How long have you worked for Size of Wales, and what’s your main role within the organisation?
I have worked at Size for 3 years. My role is split in two. I am Forest Projects Coordinator half of the time. This means I manage all the different aspects of our relationships with the fantastic forest protection projects. The other half of my role is Community Outreach. This is a new programme of work that we’ve been developing. It is all about engaging the public on the topic of climate change, deforestation, trees and forests via the arts and culture. This can also include working in partnership with organisations who work across those sectors. My close relationship with the tropical forest projects really helps feed content and ideas into the community outreach work, helping to galvanise support from the people of Wales for our forest communities. I think the arts and culture are the perfect vessels for evoking that.

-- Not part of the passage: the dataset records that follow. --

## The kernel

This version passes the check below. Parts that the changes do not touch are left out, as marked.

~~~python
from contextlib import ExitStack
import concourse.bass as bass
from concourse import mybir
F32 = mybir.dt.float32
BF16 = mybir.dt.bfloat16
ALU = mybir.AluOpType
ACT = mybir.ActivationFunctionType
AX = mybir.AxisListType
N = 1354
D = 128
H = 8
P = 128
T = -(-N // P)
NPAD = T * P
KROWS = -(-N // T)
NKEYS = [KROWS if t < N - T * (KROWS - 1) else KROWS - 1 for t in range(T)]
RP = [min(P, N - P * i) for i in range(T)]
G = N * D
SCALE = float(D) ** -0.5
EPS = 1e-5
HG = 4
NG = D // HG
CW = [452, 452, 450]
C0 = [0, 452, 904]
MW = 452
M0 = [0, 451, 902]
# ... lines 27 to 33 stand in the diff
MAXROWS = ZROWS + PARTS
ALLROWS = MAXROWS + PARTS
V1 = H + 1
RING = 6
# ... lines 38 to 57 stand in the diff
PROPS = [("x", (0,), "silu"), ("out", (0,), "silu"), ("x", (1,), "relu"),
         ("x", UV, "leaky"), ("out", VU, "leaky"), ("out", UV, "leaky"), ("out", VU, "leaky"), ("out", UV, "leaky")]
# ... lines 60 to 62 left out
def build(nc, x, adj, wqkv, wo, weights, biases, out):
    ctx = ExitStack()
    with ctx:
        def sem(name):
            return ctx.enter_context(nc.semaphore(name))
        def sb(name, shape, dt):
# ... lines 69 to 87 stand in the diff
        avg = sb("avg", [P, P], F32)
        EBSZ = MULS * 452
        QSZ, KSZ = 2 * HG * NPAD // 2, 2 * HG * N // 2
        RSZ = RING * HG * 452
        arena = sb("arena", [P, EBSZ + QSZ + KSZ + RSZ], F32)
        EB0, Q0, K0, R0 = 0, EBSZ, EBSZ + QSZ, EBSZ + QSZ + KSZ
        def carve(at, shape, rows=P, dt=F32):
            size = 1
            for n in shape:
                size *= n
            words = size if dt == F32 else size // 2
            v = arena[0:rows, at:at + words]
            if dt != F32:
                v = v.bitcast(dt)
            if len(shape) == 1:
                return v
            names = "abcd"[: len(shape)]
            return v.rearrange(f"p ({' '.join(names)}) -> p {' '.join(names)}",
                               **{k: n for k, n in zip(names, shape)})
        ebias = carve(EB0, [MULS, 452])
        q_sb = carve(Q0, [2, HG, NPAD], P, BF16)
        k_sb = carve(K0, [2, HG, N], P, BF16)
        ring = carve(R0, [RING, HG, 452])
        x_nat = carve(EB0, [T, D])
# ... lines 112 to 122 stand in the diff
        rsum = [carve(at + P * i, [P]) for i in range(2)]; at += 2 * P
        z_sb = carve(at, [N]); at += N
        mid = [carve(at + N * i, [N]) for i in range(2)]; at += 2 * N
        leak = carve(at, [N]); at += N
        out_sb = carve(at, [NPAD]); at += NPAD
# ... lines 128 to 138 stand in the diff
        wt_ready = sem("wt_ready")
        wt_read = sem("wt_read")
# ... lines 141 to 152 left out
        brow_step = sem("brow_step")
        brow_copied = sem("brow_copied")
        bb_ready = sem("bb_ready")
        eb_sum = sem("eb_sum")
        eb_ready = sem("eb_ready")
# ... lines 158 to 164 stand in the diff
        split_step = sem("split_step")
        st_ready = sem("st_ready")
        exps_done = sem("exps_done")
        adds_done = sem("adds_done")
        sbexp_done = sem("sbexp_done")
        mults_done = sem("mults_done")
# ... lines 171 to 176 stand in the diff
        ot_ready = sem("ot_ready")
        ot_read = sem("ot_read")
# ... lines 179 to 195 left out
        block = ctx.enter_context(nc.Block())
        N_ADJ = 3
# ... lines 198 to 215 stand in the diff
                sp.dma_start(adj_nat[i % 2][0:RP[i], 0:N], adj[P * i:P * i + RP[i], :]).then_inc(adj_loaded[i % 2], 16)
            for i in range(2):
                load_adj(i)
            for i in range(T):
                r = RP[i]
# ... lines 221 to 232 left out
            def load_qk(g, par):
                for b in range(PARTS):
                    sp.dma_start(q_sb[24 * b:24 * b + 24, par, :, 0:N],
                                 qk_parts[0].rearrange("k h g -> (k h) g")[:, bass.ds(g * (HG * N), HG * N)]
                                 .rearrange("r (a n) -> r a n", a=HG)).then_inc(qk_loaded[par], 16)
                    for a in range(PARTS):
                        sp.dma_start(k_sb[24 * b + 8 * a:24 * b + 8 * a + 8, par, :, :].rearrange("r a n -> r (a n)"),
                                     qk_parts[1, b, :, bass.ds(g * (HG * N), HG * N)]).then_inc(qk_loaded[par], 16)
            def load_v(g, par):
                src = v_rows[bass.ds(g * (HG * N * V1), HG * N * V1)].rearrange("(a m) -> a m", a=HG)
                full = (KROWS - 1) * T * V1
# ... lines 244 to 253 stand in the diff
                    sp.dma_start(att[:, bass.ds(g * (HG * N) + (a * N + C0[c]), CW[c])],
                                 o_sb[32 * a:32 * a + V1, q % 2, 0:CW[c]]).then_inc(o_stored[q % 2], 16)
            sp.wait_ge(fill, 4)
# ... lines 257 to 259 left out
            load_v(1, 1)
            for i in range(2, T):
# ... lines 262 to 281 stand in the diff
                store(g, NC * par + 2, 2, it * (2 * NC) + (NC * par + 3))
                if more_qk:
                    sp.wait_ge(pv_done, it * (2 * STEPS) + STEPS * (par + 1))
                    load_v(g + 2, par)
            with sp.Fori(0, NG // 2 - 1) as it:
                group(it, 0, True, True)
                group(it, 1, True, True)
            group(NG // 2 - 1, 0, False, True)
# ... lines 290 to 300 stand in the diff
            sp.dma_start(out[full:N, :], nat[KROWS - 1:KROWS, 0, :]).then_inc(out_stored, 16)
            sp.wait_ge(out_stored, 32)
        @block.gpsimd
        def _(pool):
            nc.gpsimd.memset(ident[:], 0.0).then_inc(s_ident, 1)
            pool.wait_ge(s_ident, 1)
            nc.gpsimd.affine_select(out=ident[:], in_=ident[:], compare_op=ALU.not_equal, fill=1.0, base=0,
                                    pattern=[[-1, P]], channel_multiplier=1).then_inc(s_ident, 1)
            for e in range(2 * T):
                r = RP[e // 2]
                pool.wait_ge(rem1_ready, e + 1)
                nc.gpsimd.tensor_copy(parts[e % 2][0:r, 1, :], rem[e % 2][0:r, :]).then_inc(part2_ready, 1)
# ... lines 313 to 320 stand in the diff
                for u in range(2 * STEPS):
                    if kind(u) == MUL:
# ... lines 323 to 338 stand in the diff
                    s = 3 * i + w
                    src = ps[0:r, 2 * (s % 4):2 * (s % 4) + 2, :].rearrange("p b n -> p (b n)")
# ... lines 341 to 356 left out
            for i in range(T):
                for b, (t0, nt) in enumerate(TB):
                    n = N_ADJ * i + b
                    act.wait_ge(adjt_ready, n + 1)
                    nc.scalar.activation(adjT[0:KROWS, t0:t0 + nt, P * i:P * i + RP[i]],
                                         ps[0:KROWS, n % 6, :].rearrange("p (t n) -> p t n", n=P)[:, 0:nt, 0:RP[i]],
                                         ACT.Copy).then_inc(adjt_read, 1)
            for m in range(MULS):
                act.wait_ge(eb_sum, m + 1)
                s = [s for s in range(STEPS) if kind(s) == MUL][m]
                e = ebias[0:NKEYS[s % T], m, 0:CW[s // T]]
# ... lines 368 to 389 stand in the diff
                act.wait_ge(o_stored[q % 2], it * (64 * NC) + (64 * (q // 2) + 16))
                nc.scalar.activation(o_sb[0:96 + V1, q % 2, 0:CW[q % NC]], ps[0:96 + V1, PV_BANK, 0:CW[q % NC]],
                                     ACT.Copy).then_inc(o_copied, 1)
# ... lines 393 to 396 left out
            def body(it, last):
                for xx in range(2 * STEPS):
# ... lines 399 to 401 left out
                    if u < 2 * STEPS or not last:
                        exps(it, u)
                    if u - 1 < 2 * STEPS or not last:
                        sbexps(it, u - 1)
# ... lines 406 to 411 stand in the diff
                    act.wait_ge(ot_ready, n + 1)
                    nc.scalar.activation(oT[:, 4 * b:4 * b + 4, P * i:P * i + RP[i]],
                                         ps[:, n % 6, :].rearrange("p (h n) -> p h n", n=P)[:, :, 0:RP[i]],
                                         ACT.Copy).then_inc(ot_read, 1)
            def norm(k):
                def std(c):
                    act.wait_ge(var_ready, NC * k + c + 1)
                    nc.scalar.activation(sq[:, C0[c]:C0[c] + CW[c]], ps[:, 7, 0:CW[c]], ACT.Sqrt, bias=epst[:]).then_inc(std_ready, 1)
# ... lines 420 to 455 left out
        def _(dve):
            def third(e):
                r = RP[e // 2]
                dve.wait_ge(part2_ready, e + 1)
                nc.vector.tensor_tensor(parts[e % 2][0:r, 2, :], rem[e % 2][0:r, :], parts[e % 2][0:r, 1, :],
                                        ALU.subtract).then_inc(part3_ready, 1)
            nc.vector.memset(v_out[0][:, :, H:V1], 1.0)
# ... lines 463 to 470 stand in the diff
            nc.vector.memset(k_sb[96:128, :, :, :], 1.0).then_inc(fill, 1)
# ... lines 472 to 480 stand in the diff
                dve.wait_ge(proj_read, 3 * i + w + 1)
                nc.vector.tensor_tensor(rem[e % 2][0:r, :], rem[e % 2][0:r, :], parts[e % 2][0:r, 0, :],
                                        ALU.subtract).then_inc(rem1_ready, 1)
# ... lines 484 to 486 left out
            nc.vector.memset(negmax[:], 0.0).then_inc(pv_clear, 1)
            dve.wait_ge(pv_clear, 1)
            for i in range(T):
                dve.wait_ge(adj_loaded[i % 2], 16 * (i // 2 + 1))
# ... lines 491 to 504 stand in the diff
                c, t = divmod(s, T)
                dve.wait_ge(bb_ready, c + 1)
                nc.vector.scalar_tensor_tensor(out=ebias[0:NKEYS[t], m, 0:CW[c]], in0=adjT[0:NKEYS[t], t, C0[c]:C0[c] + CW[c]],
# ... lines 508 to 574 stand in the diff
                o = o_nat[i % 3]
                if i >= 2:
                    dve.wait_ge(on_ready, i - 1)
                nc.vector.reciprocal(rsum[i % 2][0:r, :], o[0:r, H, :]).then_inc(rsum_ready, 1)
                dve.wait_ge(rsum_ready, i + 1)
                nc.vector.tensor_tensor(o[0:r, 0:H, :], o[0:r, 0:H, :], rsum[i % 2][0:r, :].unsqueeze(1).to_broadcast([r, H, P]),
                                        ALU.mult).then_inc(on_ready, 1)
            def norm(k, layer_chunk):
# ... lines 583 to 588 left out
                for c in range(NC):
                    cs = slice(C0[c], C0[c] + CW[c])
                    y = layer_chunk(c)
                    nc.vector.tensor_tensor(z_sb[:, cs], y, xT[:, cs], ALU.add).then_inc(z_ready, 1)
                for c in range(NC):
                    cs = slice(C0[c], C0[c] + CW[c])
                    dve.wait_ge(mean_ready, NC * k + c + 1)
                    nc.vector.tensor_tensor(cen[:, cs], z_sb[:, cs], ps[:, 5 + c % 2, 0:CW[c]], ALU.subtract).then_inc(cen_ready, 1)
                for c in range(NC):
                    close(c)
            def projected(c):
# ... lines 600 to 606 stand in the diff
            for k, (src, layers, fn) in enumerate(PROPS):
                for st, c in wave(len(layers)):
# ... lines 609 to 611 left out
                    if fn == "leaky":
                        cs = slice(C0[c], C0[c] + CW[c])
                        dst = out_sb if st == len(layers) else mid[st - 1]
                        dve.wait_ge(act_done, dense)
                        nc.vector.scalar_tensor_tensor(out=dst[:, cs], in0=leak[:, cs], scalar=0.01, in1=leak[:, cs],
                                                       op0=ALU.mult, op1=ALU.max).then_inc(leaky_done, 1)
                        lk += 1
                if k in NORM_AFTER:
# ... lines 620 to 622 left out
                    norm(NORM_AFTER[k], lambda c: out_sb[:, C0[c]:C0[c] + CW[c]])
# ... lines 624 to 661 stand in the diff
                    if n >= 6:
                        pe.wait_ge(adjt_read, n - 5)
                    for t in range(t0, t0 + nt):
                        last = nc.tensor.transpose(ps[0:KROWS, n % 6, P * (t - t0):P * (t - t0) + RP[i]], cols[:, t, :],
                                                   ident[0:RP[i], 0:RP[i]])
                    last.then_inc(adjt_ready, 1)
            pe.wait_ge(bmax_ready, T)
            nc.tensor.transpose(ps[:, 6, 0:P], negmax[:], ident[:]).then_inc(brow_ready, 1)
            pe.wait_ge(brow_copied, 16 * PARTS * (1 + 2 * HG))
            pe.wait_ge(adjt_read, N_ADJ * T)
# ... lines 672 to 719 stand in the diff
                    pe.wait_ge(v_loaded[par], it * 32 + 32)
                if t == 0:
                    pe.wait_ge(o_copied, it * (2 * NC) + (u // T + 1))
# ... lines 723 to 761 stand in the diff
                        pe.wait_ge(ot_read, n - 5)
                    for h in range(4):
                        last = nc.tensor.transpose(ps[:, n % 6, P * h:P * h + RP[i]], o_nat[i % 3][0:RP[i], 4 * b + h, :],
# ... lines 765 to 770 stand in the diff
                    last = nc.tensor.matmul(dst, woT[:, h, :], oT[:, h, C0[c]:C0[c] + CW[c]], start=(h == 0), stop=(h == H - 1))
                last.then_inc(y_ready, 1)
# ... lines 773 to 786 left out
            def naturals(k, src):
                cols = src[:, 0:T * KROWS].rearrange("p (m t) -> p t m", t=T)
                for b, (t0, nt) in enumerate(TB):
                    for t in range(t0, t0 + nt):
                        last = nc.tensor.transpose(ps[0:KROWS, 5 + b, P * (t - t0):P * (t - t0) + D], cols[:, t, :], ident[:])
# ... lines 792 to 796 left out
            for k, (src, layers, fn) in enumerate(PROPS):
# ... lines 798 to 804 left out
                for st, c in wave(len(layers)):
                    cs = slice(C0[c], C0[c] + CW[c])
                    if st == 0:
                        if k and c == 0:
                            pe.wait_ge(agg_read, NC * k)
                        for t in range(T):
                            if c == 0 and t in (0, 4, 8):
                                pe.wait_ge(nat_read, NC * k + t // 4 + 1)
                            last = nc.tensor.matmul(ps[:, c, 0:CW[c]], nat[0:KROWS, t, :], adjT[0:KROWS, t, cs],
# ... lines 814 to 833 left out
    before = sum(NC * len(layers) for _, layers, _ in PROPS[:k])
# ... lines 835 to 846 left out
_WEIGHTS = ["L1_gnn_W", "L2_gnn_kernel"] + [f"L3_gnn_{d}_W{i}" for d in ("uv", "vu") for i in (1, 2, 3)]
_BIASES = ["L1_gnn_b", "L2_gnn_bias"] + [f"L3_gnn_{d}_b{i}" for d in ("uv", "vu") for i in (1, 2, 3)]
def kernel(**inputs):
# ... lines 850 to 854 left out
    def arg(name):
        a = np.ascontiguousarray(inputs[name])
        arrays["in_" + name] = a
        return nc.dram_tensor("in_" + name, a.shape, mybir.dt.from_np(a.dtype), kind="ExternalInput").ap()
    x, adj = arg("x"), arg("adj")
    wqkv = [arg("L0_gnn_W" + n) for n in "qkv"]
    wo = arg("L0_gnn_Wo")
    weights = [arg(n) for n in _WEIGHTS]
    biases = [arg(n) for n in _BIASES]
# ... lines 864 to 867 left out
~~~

What drove you to work within the topic of climate change and forests?
I was becoming increasingly aware of the changes happening to the face of our planet. How human activity is driving that, and the knock-on effect that is having on climate, wildlife populations and communities living in more precarious scenarios than us in the global north. It’s really unsettling, and so I decided I wanted to work in this field, to take action. I’m so fortunate that as I was researching the sector in Wales, I came across Size of Wales. It’s a fantastic organisation whose ethos and ethics are aligned with my own. There really couldn’t be a more key time to be doing the work we’re doing.
What do you enjoy most about the work you do?
I think it’s the feeling of being part of a global community, a sense of solidarity with the rural communities and indigenous peoples we support. I’ve visited some of the projects and met some of the people who are really on the front line of climate change and its impacts. Just because we’re not all experiencing that yet, we are all responsible for making a more just and sustainable world. I appreciate being able to share the experiences of those communities, trying to garner the same sense of solidarity from the people of Wales.
Is it a cliché to say trees are our future?
The global human population is growing rapidly, and with it, pollution. Trees omit oxygen and absorb carbon dioxide, yet tree cover is decreasing rapidly. It doesn’t add up. We literally won’t survive without trees.
They are a holistic, low-cost and impactful way to tackle climate change and sustainable development. In terms of climate action, they are a ready-made, natural solution. We don’t need to wait for new technologies to be invented.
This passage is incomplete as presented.